En revanche, l'initiative des cantons introduite par la Chambre haute a été rejetée par 86 voix contre 60, au motif que les cantons disposeraient déjà d'une influence suffisante à Berne. En soumettant un art. 139abis, une minorité de gauche de la commission a proposé d'introduire une initiative législative. Véritable cheval de bataille du parti socialiste, ce projet a été rejeté par 69 voix contre 44. Une autre proposition minoritaire de la gauche est restée sans écho : l'introduction d'une motion populaire pour les questions transnationales, qui, à la demande de 10 000 citoyens, aurait contraint le Parlement à examiner le mandat à confier au Conseil fédéral. En revanche, aucune voix ne s'est élevée pour contester les réformes concernant le référendum en matière de traités internationaux : le Conseil national a adhéré aux décisions du Conseil des États sur ce sujet.

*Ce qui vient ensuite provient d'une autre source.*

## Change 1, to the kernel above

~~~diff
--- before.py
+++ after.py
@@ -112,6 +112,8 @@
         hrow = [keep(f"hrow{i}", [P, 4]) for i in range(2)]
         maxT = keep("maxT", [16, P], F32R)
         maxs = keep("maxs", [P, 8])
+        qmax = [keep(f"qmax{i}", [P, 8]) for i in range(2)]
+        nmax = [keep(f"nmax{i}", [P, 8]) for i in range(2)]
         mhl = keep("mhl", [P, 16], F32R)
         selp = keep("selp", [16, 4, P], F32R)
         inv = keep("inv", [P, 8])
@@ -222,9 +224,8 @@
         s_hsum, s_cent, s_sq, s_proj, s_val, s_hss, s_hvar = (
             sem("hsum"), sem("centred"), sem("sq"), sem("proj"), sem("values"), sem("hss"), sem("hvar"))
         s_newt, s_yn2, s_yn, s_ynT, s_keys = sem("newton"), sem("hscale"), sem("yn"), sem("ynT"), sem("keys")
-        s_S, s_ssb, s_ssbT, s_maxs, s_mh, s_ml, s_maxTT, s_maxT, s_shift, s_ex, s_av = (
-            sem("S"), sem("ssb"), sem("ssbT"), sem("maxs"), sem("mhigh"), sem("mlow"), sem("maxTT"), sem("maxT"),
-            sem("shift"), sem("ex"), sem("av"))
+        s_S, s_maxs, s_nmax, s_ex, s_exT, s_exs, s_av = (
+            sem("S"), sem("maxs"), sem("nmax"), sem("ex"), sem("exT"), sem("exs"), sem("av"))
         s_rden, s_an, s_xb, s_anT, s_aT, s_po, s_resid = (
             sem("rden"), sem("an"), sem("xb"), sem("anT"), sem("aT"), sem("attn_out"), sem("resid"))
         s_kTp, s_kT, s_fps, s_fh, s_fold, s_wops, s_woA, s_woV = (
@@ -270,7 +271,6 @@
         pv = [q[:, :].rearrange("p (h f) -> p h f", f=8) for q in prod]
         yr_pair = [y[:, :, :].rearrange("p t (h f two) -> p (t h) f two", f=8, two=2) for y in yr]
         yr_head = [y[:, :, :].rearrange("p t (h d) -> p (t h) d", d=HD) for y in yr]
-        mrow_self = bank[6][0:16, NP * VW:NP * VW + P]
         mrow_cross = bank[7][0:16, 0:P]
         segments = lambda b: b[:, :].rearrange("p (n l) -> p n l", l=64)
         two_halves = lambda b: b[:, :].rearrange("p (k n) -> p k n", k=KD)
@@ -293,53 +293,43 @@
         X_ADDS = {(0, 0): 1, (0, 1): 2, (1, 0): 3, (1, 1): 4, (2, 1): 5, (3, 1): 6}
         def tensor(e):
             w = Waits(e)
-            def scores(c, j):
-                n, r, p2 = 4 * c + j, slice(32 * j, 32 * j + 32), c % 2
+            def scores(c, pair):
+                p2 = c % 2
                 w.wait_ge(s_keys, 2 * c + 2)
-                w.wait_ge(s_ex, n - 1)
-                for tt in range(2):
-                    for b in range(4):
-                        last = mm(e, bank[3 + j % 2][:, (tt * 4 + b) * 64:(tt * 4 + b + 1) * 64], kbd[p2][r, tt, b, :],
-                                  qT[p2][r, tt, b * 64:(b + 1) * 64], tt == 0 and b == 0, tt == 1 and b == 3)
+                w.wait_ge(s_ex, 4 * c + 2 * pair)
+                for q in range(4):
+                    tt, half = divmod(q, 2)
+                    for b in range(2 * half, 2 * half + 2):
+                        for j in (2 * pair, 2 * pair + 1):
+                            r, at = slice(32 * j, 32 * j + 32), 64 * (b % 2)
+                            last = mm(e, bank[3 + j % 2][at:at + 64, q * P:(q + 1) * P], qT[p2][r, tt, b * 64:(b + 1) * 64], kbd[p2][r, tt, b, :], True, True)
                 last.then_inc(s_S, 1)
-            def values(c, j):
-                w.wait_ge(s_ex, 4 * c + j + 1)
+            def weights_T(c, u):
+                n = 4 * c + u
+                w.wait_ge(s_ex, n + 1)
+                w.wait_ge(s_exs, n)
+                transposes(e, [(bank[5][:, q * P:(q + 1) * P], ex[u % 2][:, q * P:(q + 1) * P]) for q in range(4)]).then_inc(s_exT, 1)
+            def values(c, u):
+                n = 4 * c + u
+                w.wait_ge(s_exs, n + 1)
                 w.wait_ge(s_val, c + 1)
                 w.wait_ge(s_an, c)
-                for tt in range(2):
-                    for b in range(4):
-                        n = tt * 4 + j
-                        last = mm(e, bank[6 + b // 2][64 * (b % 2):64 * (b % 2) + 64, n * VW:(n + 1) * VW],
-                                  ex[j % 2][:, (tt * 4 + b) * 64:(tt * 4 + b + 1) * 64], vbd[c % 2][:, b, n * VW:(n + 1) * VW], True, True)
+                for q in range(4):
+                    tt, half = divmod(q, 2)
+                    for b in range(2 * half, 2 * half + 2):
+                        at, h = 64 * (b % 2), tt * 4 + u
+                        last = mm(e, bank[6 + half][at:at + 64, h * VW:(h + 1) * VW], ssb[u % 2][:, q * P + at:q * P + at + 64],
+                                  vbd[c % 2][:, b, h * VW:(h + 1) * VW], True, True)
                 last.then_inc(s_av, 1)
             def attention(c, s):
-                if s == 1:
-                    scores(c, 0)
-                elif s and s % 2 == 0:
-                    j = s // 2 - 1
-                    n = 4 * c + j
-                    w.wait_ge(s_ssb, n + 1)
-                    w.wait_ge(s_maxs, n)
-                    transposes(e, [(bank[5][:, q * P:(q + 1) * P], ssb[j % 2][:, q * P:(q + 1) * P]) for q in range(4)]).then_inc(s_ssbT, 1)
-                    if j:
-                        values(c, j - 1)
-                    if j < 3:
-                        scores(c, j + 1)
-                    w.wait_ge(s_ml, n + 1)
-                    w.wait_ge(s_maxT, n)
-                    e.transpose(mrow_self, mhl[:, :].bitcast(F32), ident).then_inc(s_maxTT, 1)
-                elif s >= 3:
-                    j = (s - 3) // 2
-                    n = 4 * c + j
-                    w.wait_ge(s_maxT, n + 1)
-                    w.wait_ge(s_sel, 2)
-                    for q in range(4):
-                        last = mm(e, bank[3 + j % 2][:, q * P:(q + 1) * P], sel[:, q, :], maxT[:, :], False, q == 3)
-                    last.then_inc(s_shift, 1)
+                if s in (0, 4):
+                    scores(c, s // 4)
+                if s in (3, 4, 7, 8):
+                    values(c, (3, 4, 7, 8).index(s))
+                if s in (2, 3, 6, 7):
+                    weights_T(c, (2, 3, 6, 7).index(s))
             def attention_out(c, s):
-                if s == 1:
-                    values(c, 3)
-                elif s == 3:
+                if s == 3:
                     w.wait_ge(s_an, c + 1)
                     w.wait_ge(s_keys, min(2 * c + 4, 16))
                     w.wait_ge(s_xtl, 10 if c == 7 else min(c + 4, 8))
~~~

La quasi-totalité des débats au Conseil des États, où le texte était de nouveau examiné, a porté sur l'introduction de l'initiative des cantons. La commission, avec la voix prépondérante de son président, a proposé de renoncer finalement à ce projet, rejeté trois mois plus tôt par le Conseil national. Le rapporteur a notamment souligné le risque de renforcement des particularismes régionaux et le fait que les cantons disposent aujourd'hui d'instruments suffisamment efficaces pour faire entendre leur voix. Une minorité conduite par Rolf Büttiker (R, SO) a en revanche demandé le maintien du projet initial du Conseil des États. La conseillère fédérale Ruth Metzler s'est à son tour prononcée au nom du Conseil fédéral pour cette seconde solution. La proposition de minorité a été finalement approuvée par 23 voix contre 17.
Le Conseil national a à nouveau rejeté l'initiative des cantons, cette fois par 81 voix contre 57.
Le Conseil des États s'est soumis à cette décision par 19 voix contre 16.
En votation finale, les socialistes ont refusé le projet. Selon leur porte-parole Andreas Gross (S, ZH), non seulement aucune carence n'a été supprimée, mais le projet en a créé de nouvelles. La nouvelle initiative populaire générale serait morte née, le Parlement n'ayant pas été prêt à abaisser le nombre de signatures requises à 70 000.
Le projet a été accepté en votation populaire le 9 février 2003 par 70,4 % des votants.